Some artists and critics encouraged her efforts, while others became quite angry. All the same, Sturtevant used her works to explore the concepts of authorship, originality, and the structure of fine art culture.
Ruth Asawa
During the 1960s, Ruth Asawa created increasingly complex wire sculptures. A San Francisco-based artist, Asawa'south last public commission was the Garden of Remembrance at San Francisco State Academy, which was created to recognize Japanese Americans who were interned during World War II.
Catherine Opie
Known for her studio, portrait, and mural photography, Catherine Opie has been a photographer since the historic period of nine.
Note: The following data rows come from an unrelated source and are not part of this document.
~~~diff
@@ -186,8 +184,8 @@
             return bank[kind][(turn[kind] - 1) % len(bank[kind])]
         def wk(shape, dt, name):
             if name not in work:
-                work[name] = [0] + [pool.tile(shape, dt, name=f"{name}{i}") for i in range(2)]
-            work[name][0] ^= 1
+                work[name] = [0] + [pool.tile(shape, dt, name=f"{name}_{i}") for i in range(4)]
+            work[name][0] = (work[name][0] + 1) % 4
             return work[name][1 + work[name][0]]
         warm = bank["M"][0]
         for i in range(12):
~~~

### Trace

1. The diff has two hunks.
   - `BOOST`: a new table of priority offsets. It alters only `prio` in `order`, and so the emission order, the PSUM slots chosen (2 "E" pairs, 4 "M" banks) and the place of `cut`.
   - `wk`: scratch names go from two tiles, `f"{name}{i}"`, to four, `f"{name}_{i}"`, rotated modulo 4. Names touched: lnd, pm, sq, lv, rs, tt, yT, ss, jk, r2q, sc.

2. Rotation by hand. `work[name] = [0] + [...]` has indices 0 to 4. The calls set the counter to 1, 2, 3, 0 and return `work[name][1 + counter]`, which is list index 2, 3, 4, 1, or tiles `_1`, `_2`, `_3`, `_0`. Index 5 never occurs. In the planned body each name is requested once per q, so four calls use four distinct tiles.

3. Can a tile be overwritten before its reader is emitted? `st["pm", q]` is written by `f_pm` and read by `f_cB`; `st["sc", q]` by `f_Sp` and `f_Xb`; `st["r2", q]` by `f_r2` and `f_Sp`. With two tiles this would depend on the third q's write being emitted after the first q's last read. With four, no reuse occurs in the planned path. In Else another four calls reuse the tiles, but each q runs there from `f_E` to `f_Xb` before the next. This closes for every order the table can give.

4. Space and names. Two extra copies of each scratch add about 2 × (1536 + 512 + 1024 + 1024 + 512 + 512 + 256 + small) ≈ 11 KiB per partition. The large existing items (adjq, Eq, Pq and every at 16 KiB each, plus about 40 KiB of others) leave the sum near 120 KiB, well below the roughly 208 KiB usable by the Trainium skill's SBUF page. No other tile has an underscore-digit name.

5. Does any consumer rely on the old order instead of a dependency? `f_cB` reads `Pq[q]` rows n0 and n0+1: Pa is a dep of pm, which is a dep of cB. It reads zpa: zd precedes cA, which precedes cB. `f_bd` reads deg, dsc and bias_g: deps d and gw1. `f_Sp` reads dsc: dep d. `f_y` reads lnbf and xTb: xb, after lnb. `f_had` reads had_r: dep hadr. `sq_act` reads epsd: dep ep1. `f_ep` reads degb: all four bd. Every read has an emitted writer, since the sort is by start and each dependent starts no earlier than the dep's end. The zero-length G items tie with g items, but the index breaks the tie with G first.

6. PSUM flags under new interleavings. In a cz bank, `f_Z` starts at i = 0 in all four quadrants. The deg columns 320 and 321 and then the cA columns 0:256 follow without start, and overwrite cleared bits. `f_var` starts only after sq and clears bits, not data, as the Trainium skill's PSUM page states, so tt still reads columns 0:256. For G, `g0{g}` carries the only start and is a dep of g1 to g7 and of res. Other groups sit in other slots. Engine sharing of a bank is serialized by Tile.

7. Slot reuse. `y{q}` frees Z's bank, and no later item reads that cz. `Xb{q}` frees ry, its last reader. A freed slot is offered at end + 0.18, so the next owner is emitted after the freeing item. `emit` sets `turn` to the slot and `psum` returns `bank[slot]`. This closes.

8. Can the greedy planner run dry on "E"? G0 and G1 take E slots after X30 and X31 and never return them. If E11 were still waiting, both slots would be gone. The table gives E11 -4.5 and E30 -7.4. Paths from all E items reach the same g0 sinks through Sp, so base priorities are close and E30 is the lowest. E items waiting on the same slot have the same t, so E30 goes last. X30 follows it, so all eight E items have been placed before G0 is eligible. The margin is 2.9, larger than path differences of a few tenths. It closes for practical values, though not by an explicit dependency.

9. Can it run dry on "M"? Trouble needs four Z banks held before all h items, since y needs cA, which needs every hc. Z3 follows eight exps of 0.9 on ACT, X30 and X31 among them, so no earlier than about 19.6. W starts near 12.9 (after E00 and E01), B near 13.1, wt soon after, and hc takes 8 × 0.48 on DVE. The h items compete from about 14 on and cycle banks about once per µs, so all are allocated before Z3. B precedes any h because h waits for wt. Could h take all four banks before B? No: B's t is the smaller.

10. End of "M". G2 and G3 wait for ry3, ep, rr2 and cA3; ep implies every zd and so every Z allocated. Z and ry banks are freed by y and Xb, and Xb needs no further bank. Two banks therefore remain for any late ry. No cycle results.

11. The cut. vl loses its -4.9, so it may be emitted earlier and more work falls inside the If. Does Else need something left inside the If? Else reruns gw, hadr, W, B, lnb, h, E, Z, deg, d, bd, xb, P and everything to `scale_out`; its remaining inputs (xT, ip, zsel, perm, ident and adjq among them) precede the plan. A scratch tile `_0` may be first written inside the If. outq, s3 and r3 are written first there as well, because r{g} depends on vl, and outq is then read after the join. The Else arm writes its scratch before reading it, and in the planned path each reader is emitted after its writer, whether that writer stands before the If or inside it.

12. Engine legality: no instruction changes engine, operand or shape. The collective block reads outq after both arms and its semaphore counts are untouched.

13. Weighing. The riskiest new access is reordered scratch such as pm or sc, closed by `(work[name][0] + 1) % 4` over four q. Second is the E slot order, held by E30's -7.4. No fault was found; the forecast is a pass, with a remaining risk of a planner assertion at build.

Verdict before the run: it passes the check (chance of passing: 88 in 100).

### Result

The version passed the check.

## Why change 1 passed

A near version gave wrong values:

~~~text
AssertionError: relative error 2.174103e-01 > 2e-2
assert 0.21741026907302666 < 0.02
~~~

She uses her photography to examine social norms, and, in doing so, displays various subcultures in formal portraits — but in a mode that conveys ability and respect by evoking traditional Renaissance portraiture.
micha cárdenas
micha cárdenas is an artist, author, theorist, and assistant professor who won an Touch on Award at the Indiecade Festival in 2020 and the Creative Award from the Gender Justice League in 2016. She believes education is the path to liberation and uses VR and fine art to address global issues such as racism, gendered violence, and climate modify.
Lee Krasner
Lee Krasner was an Abstruse Expressionist painter who as well specialized in collaging. Her works capture a spirit of relentless reinvention, from her Cubist drawings and assemblage to her portraits and murals for the Works Progress Administration (WPA).